16-Jähriger in Hannover ausgeraubt mit Messerbedrohung – Polizei sucht Zeugen

Am Mittwoch, dem 29. April 2026, wurde ein 16-jähriger Jugendlicher am Rudolf-von-Bennigsen-Ufer am Maschsee in Hannover ausgeraubt. Die Tat ereignete sich gegen 13:00 Uhr, als der Opferkandidat auf dem Weg von „An der Engesohde“ zum Altenbekener Damm war. In Höhe der Rudolf-von-Bennigsen-Schule kamen ihm drei unbekannte Männer entgegen, die ihn mit Gewalt festhielten und ihm ein Messer vorsogen.

Der Jugendliche musste Bargeld übergeben, bevor die Täter flüchteten. Die Polizei leitete umgehend eine Fahndung nach den Tätern ein, jedoch ohne Erfolg. Die Beschreibung der Täter lautet: Der Täter mit dem Messer trug schwarze Kleidung und eine Basecap; einer der beiden Komplizen hatte dunkle Haare mit Seitenscheitel und war dunkel gekleidet; der dritte Täter konnte nicht näher beschrieben werden.

Die Polizei ermittelt wegen schweren Raubes und bittet um Zeugenhinweise, die sich beim Polizeikommissariat Hannover-Limmer unter der Telefonnummer 0511 109-3915 melden können. Die Tat ereignete sich in der Südstadt von Hannover. Die Polizei bittet um Zeugenhinweise und fordert Passanten auf, die Ereignisse zu melden.

/ms, nash

Unbekannter überfällt Kiosk in Hannover-List mit Schusswaffe – Polizei sucht Zeugen

Am 27.04.2026, gegen 22:15 Uhr, hat ein unbekannter Täter einen Kiosk im hannoverschen Stadtteil List überfallen. Unter Vorhalt einer Schusswaffe und Reizgas erbeutete der Mann Bargeld sowie ein privates Mobiltelefon des Angestellten und flüchtete anschließend unerkannt. Der 54-jährige Kioskbesitzer wurde mit Reizgas getroffen, blieb jedoch unverletzt.

Der Täter ist etwa 25 bis 30 Jahre alt, hat eine kräftige Statur, trug dunkle Kleidung und war mit einer Schusswaffe sowie mutmaßlichem Pfefferspray bewaffnet. Er vermutlich maskiert mit einer Skimaske.
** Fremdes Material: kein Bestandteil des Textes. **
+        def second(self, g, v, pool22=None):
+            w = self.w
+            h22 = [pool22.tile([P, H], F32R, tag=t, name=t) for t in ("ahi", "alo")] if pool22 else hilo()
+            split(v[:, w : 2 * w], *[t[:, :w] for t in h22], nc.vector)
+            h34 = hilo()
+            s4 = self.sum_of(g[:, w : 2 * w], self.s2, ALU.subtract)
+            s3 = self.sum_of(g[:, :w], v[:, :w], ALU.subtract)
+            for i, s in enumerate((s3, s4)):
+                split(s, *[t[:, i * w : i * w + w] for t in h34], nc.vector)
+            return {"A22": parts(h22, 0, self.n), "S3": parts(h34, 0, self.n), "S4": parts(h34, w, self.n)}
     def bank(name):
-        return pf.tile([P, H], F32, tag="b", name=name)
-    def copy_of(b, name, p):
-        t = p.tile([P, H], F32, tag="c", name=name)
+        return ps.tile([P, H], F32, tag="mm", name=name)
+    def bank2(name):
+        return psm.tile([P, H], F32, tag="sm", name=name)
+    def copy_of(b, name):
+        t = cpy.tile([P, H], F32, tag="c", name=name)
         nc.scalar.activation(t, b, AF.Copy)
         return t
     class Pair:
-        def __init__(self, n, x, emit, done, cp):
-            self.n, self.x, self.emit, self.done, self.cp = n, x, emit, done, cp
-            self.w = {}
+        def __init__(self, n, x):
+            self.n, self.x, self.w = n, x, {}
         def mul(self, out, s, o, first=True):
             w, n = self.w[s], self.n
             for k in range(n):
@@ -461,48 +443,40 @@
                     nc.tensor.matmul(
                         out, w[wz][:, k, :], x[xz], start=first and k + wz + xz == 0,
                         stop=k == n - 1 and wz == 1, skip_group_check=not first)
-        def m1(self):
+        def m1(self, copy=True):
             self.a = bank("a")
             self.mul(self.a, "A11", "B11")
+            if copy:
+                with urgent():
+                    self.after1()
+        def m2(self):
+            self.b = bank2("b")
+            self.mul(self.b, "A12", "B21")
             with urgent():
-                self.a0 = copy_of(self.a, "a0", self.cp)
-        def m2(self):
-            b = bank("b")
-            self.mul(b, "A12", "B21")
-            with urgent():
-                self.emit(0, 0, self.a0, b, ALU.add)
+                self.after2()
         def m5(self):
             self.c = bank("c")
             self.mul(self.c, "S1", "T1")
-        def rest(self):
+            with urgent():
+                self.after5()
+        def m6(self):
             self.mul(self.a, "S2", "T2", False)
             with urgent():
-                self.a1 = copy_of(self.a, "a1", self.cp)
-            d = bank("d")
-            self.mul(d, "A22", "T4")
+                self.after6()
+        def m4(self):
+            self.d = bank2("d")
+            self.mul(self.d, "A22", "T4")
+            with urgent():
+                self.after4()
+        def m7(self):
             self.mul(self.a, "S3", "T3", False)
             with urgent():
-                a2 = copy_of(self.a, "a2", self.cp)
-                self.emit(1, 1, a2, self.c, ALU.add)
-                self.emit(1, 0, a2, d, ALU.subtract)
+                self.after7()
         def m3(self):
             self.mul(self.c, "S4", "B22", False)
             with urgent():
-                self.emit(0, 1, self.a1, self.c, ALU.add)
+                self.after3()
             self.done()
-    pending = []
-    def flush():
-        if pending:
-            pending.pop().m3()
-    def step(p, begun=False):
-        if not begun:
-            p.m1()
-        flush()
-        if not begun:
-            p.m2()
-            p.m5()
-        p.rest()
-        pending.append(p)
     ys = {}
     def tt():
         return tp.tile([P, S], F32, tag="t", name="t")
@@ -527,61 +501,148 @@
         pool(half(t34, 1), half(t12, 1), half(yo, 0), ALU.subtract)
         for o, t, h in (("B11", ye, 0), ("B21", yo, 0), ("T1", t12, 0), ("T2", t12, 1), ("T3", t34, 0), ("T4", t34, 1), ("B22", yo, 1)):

Die Polizei bittet die Bevölkerung um Mithilfe bei der Suche nach dem Täter und fordert Zeugen auf, sich beim Kriminaldauerdienst Hannover unter der Telefonnummer 0511 109-5555 zu melden.

Ermittlungen wegen schweren Raubes sind eingeleitet worden.

Polizei Durchsucht Garbsener Lagerhalle und Wohnung nach Cannabis-Plantage

Am 23. April 2026, bei einer Durchsuchung der Polizei Hannover, wurde in der Lagerhalle an der Leinestraße in Garbsen eine große Cannabis-Indoor-Plantage mit mehreren hundert Pflanzen entdeckt. Die Ermittlerinnen und Ermittler stießen auch auf ungewöhnliche Wärmeabstrahlung und erhöhten Stromverbrauch, die bereits zu Jahresbeginn Verdacht erweckten. In der Wohnung des Eigentümers in Laatzen fanden die Beamten unter anderem 40.000 Euro Bargeld, diverse Mobiltelefone und einen Laptop.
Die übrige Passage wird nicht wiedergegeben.